- _Information supplied_
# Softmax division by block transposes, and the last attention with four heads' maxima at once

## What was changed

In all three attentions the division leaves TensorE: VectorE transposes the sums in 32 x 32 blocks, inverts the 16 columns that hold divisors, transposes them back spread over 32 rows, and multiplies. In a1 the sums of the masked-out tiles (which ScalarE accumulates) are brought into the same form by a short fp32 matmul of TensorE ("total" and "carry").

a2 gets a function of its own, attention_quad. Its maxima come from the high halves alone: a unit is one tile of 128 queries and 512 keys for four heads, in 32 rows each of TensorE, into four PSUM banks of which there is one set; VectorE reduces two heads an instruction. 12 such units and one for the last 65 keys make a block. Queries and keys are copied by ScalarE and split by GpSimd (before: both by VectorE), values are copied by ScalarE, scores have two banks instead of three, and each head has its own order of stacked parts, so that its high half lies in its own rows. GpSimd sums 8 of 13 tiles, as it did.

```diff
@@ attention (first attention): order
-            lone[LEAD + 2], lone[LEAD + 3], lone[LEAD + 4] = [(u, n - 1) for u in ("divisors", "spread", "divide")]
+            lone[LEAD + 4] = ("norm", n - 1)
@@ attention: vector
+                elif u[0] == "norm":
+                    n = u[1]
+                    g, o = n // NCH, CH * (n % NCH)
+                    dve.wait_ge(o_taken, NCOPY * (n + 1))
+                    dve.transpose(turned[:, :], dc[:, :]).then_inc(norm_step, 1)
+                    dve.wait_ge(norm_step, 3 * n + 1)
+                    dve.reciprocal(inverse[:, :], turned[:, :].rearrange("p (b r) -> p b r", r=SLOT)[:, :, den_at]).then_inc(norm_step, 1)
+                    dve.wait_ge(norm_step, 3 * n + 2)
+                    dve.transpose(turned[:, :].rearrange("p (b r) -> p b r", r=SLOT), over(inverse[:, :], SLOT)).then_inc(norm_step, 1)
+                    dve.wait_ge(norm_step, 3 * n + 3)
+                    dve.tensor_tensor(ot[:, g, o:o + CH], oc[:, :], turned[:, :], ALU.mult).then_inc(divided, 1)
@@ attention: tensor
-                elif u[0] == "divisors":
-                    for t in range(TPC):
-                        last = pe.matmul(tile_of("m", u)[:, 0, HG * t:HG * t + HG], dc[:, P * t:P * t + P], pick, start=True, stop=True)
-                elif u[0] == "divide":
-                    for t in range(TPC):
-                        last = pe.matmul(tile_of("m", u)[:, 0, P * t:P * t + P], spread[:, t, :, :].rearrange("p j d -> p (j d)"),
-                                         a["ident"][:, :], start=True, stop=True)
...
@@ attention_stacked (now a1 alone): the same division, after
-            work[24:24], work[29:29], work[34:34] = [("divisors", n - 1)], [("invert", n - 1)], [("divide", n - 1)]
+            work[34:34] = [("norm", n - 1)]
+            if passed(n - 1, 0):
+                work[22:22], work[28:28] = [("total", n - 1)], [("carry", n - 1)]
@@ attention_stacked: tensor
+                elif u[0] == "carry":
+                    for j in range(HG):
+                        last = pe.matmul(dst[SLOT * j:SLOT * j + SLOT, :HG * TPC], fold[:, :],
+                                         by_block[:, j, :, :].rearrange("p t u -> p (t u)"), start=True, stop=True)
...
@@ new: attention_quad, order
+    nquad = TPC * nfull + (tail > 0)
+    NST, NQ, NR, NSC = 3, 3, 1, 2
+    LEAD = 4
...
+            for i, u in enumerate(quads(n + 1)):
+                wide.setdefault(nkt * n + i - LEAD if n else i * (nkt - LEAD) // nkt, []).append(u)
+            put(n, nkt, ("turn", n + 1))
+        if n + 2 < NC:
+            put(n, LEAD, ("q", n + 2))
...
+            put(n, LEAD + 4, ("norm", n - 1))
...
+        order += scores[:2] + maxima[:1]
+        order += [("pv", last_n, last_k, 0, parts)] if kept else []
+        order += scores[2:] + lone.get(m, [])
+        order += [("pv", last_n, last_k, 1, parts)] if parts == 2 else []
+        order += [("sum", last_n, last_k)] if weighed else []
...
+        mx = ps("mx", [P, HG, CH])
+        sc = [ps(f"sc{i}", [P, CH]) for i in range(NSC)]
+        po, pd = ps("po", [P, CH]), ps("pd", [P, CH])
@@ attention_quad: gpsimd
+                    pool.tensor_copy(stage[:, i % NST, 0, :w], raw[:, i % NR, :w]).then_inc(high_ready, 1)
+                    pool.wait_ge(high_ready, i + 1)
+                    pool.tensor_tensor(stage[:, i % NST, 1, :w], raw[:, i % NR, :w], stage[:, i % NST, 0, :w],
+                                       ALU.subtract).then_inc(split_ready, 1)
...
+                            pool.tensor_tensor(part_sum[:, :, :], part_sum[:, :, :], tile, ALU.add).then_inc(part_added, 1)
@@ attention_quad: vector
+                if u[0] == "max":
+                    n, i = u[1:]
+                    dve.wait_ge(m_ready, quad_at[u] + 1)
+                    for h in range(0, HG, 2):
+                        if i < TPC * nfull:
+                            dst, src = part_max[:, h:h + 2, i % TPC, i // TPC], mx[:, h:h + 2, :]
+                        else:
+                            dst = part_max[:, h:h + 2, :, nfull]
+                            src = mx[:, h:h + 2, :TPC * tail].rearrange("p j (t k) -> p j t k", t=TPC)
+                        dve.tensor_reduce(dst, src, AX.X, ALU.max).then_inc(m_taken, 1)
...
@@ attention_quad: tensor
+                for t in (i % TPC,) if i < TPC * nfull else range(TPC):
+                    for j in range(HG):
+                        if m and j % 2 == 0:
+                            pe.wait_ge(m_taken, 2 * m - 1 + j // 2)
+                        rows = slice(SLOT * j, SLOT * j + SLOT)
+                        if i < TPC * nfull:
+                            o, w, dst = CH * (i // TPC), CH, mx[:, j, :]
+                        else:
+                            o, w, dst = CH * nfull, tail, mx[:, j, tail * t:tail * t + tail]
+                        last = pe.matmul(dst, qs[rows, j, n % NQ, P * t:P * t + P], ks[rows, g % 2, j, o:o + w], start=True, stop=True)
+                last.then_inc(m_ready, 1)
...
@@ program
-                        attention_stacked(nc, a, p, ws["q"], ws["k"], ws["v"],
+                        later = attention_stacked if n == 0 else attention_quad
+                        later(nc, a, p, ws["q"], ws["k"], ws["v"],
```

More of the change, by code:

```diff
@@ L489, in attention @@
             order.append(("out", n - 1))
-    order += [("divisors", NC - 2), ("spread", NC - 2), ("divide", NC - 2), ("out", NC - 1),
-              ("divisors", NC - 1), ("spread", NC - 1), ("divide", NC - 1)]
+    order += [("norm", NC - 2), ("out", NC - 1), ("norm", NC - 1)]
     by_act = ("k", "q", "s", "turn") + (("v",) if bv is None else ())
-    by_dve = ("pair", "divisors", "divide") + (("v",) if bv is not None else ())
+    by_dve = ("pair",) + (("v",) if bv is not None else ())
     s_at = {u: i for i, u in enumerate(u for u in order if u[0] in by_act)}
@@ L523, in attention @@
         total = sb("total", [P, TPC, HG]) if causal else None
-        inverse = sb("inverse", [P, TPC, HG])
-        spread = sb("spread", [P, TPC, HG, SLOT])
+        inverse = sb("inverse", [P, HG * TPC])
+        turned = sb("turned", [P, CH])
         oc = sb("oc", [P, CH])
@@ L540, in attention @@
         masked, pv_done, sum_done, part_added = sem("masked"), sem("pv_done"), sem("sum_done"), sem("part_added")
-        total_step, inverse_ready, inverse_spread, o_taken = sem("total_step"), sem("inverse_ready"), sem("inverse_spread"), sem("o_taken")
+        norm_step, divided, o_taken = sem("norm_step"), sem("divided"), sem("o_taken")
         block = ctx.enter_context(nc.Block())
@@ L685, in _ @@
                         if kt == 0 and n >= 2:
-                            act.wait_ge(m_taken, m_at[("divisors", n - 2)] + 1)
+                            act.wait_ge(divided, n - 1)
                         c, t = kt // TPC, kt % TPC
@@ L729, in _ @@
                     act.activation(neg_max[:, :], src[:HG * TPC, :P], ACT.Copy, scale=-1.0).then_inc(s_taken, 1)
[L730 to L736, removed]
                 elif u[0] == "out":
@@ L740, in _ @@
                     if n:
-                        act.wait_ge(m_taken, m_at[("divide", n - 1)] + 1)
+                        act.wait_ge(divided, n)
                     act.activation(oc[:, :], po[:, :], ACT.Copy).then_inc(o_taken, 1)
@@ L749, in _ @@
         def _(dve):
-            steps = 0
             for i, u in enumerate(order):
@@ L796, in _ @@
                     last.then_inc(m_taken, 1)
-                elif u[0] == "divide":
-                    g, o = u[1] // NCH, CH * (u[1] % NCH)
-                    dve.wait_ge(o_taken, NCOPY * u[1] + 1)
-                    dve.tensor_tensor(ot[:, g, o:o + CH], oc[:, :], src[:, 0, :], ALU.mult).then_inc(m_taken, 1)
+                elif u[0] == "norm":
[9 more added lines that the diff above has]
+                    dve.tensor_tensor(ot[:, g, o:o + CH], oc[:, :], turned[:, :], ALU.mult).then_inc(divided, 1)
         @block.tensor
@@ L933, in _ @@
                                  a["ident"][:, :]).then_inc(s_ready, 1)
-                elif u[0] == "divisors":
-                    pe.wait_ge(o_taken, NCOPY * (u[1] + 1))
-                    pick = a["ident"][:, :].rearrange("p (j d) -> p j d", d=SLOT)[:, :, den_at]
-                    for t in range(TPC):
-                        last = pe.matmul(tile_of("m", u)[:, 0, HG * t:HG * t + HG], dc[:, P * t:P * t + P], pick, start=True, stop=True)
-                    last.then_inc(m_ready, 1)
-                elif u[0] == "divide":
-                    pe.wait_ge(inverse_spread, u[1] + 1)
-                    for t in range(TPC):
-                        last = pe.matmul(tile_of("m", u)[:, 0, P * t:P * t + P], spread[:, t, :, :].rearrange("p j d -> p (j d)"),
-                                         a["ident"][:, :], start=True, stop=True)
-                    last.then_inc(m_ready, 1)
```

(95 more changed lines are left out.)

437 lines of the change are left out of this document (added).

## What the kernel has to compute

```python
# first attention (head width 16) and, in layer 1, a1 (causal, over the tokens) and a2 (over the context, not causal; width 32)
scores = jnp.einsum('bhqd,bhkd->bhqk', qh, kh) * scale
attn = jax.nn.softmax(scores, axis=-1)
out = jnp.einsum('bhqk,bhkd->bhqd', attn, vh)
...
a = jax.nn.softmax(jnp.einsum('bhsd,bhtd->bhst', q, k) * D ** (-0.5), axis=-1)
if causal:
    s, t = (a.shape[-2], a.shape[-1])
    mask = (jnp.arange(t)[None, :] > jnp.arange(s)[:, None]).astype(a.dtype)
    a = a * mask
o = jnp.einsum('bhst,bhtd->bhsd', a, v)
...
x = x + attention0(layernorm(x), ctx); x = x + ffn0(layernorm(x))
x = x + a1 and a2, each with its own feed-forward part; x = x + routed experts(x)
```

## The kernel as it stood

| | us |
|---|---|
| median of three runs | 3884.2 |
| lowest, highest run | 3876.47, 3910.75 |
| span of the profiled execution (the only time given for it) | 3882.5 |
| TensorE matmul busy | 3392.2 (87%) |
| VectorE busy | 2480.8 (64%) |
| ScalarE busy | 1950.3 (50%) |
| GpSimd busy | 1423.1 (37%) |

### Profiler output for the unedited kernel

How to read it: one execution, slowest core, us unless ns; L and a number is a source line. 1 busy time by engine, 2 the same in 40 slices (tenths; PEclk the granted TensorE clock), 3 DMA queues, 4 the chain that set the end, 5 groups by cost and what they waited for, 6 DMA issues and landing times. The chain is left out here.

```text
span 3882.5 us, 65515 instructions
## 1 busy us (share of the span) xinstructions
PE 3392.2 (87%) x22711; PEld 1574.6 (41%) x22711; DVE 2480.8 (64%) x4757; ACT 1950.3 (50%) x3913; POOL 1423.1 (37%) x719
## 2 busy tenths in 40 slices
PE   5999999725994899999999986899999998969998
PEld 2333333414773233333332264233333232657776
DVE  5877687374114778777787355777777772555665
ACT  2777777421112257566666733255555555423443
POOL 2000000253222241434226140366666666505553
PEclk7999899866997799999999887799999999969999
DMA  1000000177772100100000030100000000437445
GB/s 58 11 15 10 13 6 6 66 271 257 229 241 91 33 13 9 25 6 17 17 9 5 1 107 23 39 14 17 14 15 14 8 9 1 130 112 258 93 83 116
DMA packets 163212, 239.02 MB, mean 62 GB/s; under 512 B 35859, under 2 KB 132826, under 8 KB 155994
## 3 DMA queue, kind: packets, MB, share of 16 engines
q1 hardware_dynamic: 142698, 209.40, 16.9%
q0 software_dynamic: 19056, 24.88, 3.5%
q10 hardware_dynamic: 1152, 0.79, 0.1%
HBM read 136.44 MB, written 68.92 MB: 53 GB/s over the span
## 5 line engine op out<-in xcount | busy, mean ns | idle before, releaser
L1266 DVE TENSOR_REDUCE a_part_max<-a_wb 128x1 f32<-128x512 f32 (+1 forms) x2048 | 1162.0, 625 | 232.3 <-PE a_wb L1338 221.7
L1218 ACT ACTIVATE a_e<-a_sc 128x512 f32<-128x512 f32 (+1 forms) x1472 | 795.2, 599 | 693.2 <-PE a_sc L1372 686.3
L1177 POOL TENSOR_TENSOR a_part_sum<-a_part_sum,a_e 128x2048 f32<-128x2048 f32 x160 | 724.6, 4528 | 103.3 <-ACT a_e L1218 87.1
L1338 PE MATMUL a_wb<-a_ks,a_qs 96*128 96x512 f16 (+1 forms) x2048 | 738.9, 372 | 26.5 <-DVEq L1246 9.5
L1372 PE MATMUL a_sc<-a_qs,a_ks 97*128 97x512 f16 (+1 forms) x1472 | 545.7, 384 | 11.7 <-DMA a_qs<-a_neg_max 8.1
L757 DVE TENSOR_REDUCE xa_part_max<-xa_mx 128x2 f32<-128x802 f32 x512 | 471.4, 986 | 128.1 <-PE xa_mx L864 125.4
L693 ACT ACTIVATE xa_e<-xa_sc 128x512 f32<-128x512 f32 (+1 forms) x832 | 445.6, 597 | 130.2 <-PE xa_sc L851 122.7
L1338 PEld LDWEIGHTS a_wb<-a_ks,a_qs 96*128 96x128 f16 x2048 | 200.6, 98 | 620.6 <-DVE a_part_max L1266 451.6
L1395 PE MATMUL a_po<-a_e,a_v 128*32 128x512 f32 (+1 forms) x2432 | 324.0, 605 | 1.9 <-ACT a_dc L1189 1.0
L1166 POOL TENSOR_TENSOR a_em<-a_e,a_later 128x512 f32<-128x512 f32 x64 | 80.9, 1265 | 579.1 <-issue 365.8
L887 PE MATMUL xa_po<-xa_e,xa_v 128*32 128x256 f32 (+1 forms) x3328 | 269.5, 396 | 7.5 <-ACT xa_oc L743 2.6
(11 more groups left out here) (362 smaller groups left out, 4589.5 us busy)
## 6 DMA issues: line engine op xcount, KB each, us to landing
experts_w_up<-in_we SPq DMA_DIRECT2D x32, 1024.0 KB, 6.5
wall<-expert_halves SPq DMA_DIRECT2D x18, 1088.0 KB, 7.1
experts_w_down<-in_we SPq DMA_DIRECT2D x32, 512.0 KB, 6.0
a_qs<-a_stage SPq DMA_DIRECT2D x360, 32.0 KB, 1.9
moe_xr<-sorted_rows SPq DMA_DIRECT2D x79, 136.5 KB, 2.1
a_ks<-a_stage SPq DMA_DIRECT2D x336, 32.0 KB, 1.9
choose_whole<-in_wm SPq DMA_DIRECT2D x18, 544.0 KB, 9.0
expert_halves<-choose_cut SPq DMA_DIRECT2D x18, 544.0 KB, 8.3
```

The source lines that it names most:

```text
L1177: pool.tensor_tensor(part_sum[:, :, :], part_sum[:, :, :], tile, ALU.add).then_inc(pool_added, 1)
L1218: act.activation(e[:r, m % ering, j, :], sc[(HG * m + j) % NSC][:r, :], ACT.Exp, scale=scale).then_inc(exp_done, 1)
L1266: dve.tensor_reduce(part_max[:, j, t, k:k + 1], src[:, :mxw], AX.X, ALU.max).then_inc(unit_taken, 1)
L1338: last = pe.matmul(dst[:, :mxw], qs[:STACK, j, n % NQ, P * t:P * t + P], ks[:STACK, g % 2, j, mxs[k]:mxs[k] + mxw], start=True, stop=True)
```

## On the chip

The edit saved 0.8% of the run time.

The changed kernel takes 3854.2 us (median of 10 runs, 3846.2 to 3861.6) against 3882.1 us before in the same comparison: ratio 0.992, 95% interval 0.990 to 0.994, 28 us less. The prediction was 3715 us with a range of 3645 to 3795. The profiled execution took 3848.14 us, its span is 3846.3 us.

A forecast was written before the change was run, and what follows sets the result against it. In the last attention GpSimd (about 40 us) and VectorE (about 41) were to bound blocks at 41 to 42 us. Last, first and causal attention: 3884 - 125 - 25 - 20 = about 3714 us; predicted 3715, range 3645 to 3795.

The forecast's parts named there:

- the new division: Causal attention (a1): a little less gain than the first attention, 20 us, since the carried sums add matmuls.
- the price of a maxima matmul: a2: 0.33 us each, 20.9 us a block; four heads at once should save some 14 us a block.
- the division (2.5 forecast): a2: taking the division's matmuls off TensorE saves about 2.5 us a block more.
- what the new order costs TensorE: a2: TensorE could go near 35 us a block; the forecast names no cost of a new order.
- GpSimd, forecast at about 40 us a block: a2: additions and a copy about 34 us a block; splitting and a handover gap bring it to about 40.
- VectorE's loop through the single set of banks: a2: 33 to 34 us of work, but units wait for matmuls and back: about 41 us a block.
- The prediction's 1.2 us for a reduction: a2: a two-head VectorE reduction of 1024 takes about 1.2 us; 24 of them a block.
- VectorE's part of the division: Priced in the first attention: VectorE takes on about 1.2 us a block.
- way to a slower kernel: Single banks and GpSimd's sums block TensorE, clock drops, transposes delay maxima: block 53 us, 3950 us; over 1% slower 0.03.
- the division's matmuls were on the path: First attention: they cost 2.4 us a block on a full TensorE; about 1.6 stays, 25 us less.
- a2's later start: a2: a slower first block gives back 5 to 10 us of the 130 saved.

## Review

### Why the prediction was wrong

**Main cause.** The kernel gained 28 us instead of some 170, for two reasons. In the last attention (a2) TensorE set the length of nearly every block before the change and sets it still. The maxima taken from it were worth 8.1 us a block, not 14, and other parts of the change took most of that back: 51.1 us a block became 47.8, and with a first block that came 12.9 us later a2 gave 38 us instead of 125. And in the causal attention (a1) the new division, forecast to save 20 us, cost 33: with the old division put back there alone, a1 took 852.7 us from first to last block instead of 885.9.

- _Directions_
Your answer should be one number: the count of lines holding "None" in the listing.

- _Your response_
5